EXERCISE DETAILS
Transcribe all of the records exactly, leaving every line as it is.

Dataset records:

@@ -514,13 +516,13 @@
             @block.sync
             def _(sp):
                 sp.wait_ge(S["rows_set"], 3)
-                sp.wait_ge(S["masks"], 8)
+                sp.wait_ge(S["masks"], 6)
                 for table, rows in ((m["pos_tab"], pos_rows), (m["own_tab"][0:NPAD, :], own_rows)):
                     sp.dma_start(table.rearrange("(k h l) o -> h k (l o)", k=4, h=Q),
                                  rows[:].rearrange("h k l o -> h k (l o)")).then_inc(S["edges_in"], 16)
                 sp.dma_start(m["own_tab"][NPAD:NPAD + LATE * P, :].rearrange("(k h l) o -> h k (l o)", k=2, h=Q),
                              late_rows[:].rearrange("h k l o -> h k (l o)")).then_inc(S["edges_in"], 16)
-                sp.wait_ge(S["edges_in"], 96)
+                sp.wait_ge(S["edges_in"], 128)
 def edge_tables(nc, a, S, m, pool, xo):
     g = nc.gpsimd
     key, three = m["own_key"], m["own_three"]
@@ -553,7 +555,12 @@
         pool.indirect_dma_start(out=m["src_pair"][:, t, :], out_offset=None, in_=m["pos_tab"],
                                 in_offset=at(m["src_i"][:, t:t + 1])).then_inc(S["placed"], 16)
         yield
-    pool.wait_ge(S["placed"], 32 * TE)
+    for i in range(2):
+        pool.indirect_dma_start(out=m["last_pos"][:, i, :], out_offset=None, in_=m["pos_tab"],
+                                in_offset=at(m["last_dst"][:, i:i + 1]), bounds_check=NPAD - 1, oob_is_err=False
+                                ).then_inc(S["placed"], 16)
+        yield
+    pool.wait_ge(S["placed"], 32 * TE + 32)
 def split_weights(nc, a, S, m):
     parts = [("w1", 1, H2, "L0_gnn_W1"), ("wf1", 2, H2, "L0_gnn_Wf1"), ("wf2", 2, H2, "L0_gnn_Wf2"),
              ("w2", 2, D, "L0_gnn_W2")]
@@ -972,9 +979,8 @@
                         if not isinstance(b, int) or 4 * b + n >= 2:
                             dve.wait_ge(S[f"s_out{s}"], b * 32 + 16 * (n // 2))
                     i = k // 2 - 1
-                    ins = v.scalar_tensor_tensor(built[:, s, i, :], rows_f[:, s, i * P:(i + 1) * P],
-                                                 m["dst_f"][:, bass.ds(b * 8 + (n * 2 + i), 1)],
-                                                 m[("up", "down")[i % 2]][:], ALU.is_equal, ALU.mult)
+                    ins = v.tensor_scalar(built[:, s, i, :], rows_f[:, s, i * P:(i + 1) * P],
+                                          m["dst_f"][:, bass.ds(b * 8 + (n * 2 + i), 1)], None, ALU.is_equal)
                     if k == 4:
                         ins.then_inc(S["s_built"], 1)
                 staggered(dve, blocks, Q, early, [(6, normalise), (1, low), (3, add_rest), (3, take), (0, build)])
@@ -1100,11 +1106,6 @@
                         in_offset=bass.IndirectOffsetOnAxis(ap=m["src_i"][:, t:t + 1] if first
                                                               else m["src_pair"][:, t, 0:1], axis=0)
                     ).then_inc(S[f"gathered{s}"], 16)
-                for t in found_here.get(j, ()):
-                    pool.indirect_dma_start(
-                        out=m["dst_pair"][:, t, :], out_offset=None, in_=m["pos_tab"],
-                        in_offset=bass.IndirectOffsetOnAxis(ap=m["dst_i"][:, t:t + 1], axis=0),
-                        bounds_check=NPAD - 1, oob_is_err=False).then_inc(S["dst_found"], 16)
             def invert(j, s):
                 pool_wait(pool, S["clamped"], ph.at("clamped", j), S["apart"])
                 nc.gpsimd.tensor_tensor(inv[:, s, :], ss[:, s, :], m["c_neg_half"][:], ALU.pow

REPLY TO THE EXERCISE
@@ -514,13 +516,13 @@
             @block.sync
             def _(sp):
                 sp.wait_ge(S["rows_set"], 3)
-                sp.wait_ge(S["masks"], 8)
+                sp.wait_ge(S["masks"], 6)
                 for table, rows in ((m["pos_tab"], pos_rows), (m["own_tab"][0:NPAD, :], own_rows)):
                     sp.dma_start(table.rearrange("(k h l) o -> h k (l o)", k=4, h=Q),
                                  rows[:].rearrange("h k l o -> h k (l o)")).then_inc(S["edges_in"], 16)
                 sp.dma_start(m["own_tab"][NPAD:NPAD + LATE * P, :].rearrange("(k h l) o -> h k (l o)", k=2, h=Q),
                              late_rows[:].rearrange("h k l o -> h k (l o)")).then_inc(S["edges_in"], 16)
-                sp.wait_ge(S["edges_in"], 96)
+                sp.wait_ge(S["edges_in"], 128)
 def edge_tables(nc, a, S, m, pool, xo):
     g = nc.gpsimd
     key, three = m["own_key"], m["own_three"]
@@ -553,7 +555,12 @@
         pool.indirect_dma_start(out=m["src_pair"][:, t, :], out_offset=None, in_=m["pos_tab"],
                                 in_offset=at(m["src_i"][:, t:t + 1])).then_inc(S["placed"], 16)
         yield
-    pool.wait_ge(S["placed"], 32 * TE)
+    for i in range(2):
+        pool.indirect_dma_start(out=m["last_pos"][:, i, :], out_offset=None, in_=m["pos_tab"],
+                                in_offset=at(m["last_dst"][:, i:i + 1]), bounds_check=NPAD - 1, oob_is_err=False
+                                ).then_inc(S["placed"], 16)
+        yield
+    pool.wait_ge(S["placed"], 32 * TE + 32)
 def split_weights(nc, a, S, m):
     parts = [("w1", 1, H2, "L0_gnn_W1"), ("wf1", 2, H2, "L0_gnn_Wf1"), ("wf2", 2, H2, "L0_gnn_Wf2"),
              ("w2", 2, D, "L0_gnn_W2")]
@@ -972,9 +979,8 @@
                         if not isinstance(b, int) or 4 * b + n >= 2:
                             dve.wait_ge(S[f"s_out{s}"], b * 32 + 16 * (n // 2))
                     i = k // 2 - 1
-                    ins = v.scalar_tensor_tensor(built[:, s, i, :], rows_f[:, s, i * P:(i + 1) * P],
-                                                 m["dst_f"][:, bass.ds(b * 8 + (n * 2 + i), 1)],
-                                                 m[("up", "down")[i % 2]][:], ALU.is_equal, ALU.mult)
+                    ins = v.tensor_scalar(built[:, s, i, :], rows_f[:, s, i * P:(i + 1) * P],
+                                          m["dst_f"][:, bass.ds(b * 8 + (n * 2 + i), 1)], None, ALU.is_equal)
                     if k == 4:
                         ins.then_inc(S["s_built"], 1)
                 staggered(dve, blocks, Q, early, [(6, normalise), (1, low), (3, add_rest), (3, take), (0, build)])
@@ -1100,11 +1106,6 @@
                         in_offset=bass.IndirectOffsetOnAxis(ap=m["src_i"][:, t:t + 1] if first
                                                               else m["src_pair"][:, t, 0:1], axis=0)
                     ).then_inc(S[f"gathered{s}"], 16)
-                for t in found_here.get(j, ()):
-                    pool.indirect_dma_start(
-                        out=m["dst_pair"][:, t, :], out_offset=None, in_=m["pos_tab"],
-                        in_offset=bass.IndirectOffsetOnAxis(ap=m["dst_i"][:, t:t + 1], axis=0),
-                        bounds_check=NPAD - 1, oob_is_err=False).then_inc(S["dst_found"], 16)
             def invert(j, s):
                 pool_wait(pool, S["clamped"], ph.at("clamped", j), S["apart"])
                 nc.gpsimd.tensor_tensor(inv[:, s, :], ss[:, s, :], m["c_neg_half"][:], ALU.pow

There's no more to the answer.